FSF Magazine, August 2007

Page 4

by Spilogale Authors


  That's certainly the case here with eleven old favorites and three new ones, two of which feature his continuing character, the ghost hunter Eli Mothersbaugh. The pair are set in a near-future world where science has perfected a machine (the sensic) that allows one to record ghosts digitally. Eli's job is to differentiate between actual ghosts and simple bioremnant energies (sort of like an energy “recording” that repeats in a loop), and then try to free the souls so that they can move on.

  The stories feature the ghosts of an opera diva ("Diva") and a collector of Japanese woodblock prints ("Hanagan's Kiyomatsu, 1923"), but they're not really about ghosts or the science that lets one record them. They're not really about the mysteries that lie at the heart of the hauntings, either—though all of that comes into play. Like the other two stories featuring Eli that appear in this collection, what they're really about are the living people left behind: the haunted.

  Because this is where Parks excels. No matter how outlandish the setting of the story, or how other from us his characters appear (in additional stories, he regularly features gods, denizens of fairy tales and legends, and every sort of strange protagonist), Parks always manages to convince us of the humanity that lies at their hearts and has us care for them.

  He's also a bit of a jack-of-all-trades when it comes to style, but he writes so credibly, in so many different kinds of stories, that it's a required talent. And whenever I think I prefer one style over another, he nudges me elsewhere.
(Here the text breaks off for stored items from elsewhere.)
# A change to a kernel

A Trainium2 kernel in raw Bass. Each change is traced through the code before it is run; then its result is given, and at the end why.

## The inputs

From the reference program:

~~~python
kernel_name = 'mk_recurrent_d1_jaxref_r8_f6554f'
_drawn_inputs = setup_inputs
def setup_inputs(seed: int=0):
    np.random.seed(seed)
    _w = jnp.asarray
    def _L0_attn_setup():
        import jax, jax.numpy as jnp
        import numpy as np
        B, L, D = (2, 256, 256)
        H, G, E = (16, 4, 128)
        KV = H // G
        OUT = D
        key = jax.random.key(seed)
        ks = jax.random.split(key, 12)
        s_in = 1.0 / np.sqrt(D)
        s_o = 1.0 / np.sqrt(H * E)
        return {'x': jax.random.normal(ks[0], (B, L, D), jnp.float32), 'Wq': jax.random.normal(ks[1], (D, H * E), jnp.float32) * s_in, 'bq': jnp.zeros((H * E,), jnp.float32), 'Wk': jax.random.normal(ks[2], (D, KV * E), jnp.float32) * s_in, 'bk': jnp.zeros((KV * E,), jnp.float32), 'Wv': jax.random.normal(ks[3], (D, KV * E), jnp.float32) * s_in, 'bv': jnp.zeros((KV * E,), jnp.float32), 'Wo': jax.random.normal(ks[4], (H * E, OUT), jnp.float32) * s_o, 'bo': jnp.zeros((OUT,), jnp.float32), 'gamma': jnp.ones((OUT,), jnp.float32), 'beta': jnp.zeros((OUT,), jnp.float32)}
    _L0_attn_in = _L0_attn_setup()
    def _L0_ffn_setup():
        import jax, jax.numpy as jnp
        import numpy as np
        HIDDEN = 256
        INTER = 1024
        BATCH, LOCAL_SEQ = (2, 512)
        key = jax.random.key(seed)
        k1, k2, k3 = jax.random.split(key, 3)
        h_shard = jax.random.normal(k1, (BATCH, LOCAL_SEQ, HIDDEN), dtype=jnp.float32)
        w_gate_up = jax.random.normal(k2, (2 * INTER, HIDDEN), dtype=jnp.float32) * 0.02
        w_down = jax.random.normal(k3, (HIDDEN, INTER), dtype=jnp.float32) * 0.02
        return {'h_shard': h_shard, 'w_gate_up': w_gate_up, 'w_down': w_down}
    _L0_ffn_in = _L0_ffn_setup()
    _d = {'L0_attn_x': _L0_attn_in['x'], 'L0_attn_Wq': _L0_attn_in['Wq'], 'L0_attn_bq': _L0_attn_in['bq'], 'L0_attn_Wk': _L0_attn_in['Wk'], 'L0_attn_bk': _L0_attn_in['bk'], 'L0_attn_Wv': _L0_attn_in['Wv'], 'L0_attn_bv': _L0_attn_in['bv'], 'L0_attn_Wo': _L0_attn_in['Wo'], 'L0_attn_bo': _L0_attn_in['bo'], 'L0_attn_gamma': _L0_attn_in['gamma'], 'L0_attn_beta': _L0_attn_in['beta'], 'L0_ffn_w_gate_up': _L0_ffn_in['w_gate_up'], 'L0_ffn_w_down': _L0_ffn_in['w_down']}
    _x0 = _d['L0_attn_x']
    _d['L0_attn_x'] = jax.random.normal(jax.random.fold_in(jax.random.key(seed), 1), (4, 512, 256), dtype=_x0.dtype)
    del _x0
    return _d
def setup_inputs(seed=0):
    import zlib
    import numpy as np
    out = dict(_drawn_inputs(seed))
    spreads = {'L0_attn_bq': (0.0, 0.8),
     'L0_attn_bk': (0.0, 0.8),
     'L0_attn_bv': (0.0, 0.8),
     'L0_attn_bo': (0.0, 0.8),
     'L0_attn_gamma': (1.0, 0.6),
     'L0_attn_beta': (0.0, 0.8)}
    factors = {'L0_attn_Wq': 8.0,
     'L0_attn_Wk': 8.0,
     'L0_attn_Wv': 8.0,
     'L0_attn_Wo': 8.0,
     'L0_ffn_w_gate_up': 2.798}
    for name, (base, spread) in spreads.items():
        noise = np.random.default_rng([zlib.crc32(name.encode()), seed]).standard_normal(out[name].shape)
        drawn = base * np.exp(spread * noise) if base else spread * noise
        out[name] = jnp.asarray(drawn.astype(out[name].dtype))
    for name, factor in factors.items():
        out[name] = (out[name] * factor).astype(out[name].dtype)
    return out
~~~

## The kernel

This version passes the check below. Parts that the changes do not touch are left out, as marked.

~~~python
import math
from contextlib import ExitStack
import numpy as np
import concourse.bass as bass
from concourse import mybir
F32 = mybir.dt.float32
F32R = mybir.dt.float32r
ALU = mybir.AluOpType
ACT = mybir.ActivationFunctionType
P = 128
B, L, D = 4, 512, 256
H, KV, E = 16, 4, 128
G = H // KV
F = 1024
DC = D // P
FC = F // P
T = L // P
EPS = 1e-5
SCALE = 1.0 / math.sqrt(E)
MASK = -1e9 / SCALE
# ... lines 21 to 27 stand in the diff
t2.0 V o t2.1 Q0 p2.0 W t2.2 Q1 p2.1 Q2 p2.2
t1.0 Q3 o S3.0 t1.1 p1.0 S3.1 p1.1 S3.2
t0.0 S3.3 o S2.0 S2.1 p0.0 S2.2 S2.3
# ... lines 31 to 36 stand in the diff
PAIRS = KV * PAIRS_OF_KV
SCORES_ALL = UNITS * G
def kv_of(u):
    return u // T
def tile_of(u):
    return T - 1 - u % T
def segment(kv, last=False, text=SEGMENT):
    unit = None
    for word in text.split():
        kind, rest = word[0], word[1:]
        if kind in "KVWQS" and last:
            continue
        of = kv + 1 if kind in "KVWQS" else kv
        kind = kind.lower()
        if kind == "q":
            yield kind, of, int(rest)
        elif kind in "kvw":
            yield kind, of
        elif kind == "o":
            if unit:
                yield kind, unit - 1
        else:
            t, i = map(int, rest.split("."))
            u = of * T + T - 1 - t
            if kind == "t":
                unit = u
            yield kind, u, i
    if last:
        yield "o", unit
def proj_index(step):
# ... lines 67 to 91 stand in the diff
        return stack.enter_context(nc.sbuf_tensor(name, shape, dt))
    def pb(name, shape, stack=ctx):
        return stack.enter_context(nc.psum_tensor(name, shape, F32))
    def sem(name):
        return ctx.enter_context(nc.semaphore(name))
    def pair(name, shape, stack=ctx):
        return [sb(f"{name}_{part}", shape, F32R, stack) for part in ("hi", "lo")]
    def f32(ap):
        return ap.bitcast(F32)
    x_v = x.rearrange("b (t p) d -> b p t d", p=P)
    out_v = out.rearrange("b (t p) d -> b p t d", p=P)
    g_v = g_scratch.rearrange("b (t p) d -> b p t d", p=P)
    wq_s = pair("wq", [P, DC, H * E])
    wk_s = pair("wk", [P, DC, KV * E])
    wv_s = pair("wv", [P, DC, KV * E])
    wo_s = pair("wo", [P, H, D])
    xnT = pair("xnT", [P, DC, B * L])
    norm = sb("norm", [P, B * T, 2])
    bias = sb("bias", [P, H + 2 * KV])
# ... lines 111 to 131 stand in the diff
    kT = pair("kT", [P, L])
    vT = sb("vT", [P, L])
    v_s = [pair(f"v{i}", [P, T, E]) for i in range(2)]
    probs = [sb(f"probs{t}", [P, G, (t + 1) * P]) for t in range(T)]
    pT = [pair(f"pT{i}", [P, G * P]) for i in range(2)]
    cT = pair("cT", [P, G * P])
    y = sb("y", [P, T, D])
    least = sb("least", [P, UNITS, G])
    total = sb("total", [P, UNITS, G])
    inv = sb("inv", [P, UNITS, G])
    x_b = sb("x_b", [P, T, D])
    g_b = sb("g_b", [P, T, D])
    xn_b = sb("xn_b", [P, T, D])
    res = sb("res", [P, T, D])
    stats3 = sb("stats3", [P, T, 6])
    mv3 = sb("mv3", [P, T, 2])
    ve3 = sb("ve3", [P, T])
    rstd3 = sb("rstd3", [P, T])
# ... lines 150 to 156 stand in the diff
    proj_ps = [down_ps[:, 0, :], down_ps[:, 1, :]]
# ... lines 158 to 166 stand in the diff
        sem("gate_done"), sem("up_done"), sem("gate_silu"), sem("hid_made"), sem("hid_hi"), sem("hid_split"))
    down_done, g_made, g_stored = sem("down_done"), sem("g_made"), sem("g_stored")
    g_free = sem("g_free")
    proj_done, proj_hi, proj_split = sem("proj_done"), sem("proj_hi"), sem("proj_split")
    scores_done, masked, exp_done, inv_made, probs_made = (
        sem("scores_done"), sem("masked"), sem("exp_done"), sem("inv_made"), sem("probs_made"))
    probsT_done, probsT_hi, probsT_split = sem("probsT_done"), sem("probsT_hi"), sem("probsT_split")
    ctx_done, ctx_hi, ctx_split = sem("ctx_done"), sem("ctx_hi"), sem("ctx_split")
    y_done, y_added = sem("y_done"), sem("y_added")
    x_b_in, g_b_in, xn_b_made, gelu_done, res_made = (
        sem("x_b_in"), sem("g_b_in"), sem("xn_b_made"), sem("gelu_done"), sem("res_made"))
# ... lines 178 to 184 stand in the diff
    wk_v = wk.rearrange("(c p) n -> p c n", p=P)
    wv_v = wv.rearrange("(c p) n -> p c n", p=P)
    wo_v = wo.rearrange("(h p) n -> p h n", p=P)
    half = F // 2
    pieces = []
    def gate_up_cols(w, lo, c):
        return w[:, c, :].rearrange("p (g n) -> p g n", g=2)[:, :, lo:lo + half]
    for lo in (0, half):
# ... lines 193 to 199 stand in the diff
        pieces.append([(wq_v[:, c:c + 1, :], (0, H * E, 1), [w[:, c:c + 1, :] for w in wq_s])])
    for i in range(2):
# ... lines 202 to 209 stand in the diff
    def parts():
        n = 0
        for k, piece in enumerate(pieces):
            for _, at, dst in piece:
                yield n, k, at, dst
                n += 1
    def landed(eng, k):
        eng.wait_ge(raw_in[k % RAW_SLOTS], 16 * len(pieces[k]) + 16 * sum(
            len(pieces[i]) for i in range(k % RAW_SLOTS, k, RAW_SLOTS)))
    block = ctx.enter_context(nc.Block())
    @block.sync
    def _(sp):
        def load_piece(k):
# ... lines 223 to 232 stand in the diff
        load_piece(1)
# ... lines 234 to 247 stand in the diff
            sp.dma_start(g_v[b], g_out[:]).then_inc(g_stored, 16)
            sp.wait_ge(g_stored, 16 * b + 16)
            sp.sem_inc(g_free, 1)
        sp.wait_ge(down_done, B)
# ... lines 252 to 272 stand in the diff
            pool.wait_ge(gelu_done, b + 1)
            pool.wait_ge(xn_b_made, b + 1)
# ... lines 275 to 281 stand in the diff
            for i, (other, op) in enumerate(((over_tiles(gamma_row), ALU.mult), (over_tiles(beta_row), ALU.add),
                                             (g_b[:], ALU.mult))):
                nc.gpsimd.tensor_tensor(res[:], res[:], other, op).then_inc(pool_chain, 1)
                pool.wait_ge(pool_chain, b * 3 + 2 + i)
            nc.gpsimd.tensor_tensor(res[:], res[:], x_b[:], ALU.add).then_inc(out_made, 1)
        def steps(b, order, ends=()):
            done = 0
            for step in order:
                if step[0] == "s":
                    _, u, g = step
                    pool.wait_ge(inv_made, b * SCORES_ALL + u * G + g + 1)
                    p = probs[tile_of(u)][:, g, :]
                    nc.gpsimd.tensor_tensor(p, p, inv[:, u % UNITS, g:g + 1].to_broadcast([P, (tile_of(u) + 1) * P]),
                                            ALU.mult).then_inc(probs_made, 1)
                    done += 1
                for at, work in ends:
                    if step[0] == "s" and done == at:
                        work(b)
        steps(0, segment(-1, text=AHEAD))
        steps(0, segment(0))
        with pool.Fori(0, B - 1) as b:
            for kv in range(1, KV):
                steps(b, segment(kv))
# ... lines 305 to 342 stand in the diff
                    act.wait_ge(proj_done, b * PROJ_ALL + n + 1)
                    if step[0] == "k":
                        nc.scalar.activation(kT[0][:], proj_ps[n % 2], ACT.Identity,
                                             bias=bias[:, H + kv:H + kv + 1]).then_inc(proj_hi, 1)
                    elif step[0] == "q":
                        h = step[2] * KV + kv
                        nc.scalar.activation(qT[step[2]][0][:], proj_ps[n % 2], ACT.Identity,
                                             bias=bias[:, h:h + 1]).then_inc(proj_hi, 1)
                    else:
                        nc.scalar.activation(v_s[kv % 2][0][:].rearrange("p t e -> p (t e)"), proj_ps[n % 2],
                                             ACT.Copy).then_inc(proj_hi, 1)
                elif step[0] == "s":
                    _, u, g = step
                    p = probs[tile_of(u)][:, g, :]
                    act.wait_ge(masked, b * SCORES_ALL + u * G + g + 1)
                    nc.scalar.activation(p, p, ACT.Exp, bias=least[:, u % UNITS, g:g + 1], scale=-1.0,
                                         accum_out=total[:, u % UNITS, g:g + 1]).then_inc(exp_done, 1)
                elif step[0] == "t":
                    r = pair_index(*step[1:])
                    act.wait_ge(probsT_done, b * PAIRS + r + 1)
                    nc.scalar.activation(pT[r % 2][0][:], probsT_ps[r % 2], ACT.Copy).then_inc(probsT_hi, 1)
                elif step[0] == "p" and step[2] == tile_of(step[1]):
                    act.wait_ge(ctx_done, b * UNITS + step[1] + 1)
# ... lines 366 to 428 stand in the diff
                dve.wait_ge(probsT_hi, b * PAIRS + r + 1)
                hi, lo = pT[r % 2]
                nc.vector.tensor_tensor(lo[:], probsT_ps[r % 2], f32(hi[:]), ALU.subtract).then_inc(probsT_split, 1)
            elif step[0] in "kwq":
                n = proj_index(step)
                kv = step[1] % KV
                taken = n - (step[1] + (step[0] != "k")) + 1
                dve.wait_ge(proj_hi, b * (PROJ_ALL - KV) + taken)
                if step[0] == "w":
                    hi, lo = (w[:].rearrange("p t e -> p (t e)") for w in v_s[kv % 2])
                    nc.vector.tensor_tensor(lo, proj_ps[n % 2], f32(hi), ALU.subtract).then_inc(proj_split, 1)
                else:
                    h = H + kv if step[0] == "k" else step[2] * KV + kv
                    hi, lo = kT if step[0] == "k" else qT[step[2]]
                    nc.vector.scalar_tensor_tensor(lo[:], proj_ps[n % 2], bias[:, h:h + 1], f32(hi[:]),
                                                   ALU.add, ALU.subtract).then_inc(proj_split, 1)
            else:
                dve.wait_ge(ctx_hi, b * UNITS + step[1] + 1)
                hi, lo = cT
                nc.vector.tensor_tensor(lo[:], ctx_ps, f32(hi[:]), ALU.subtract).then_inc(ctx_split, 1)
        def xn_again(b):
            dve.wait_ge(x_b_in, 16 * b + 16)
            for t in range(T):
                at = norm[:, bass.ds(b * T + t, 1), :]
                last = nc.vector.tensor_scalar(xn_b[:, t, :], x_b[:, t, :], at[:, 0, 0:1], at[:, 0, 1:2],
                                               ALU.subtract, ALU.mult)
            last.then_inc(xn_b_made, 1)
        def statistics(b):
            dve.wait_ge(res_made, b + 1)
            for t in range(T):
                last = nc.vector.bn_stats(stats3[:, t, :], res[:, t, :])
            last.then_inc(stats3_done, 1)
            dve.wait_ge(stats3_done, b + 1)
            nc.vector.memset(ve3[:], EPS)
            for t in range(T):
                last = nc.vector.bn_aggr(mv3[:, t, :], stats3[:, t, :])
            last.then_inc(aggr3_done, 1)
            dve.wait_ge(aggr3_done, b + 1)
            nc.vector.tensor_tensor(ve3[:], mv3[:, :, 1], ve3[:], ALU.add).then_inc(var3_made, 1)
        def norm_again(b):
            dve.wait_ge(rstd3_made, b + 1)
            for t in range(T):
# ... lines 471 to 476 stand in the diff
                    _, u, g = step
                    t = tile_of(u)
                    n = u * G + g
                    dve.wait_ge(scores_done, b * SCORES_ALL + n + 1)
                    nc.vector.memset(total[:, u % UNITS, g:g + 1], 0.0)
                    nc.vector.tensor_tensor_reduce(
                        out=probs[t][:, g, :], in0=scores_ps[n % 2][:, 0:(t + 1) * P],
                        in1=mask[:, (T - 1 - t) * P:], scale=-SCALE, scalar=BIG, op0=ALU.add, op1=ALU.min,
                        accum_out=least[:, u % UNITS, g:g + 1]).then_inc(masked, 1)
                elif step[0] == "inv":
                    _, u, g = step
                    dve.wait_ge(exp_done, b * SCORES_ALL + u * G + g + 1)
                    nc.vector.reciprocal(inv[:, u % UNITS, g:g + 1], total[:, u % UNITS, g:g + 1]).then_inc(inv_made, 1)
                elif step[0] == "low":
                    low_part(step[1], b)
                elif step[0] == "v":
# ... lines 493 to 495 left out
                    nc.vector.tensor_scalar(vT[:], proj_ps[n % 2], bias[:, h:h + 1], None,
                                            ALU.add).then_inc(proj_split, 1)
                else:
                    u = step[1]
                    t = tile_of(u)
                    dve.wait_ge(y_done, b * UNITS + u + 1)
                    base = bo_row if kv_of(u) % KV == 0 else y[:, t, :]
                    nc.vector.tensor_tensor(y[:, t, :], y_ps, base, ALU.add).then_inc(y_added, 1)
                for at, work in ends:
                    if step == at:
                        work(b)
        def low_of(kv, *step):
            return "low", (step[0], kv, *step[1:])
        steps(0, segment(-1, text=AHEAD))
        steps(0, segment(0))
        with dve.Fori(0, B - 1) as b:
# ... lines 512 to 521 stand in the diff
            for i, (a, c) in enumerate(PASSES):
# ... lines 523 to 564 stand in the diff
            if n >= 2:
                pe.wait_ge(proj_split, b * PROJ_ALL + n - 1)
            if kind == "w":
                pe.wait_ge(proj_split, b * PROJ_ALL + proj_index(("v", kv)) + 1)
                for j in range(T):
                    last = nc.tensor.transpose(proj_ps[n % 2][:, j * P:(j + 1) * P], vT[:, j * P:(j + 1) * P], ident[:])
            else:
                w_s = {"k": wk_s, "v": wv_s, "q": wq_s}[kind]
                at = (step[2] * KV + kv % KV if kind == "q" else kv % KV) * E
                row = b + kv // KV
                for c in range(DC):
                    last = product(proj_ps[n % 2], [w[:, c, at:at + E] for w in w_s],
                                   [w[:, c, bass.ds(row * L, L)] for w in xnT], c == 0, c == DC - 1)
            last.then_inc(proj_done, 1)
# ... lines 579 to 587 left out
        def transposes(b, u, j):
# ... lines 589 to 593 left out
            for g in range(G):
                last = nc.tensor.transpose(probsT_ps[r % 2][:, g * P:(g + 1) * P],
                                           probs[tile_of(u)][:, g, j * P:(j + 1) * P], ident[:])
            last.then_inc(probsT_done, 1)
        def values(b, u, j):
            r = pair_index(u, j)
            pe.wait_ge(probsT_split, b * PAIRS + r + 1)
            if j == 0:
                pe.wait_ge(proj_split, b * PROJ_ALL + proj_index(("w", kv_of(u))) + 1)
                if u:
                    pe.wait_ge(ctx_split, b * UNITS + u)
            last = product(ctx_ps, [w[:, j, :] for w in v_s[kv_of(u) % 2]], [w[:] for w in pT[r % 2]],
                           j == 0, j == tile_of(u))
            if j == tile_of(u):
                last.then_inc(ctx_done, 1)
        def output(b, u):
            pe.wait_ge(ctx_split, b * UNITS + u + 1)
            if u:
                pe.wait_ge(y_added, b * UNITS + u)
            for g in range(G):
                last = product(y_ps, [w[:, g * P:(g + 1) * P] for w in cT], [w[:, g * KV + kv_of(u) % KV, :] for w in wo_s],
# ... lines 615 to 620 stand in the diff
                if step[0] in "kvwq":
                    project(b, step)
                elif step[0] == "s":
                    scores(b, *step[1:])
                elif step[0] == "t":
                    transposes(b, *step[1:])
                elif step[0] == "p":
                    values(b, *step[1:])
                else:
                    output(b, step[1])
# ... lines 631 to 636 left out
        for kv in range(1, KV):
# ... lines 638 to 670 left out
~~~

  For instance, I might say that I like his ones that take place in historical or secondary worlds, but I think he really shines when he brings the mythic elements into the contemporary world and then explores how ordinary people deal with the sudden appearance of the impossible in their lives (as he does in the collection's other new story, “The Wizard of Wasted Time.") At least I think they're my favorites until I read something like “Kallisti,” the opening salvo in Worshipping Small Gods, and find myself enamored with how effortlessly Parks puts a contemporary spin on the “true story” behind the events that led to the Trojan War. Or one of the Eli Mothersbaugh stories. Or one featuring Japanese fox spirits ("Fox Trails").

  I'd say there's something for everyone here, but really, I think everyone will enjoy all of these stories, even if you think you wouldn't. Parks is a perfect example of a multifaceted writer who can't—and shouldn't—be bound by anyone's idea of who he is. Instead, we should appreciate the diversity and skill he brings to the page and just be glad that there still are writers who have so many different things to say, with so many unexpected settings and characters.

  There's also a hardcover edition available of Worshipping Small Gods that sells for $29.95.

  But now, just to stay with Parks for a moment, I do find myself wondering if he'd still seem so fresh and innovative in a novel, where one needs to pick a style and stick with it at far greater length than a short story.

  With PS Publishing's edition of Hereafter, and After, we get a taste. It's in the novelet/novella range, but it's the longest piece I've seen from Parks to date and it certainly whets my appetite for that as-yet unpublished—perhaps unwritten, perhaps not even started—novel.

  Here we meet recently deceased Jake Hallman who, after getting hit by a garbage truck, awakes to find himself in the afterlife on something called the Golden Road. An angel comes to escort him to Heaven, but Hallman has questions, which leads him to have an “insight,” which makes him that rare being in the afterlife: a dead person who is capable of change. The dead aren't supposed to change after their death; those who do become free souls.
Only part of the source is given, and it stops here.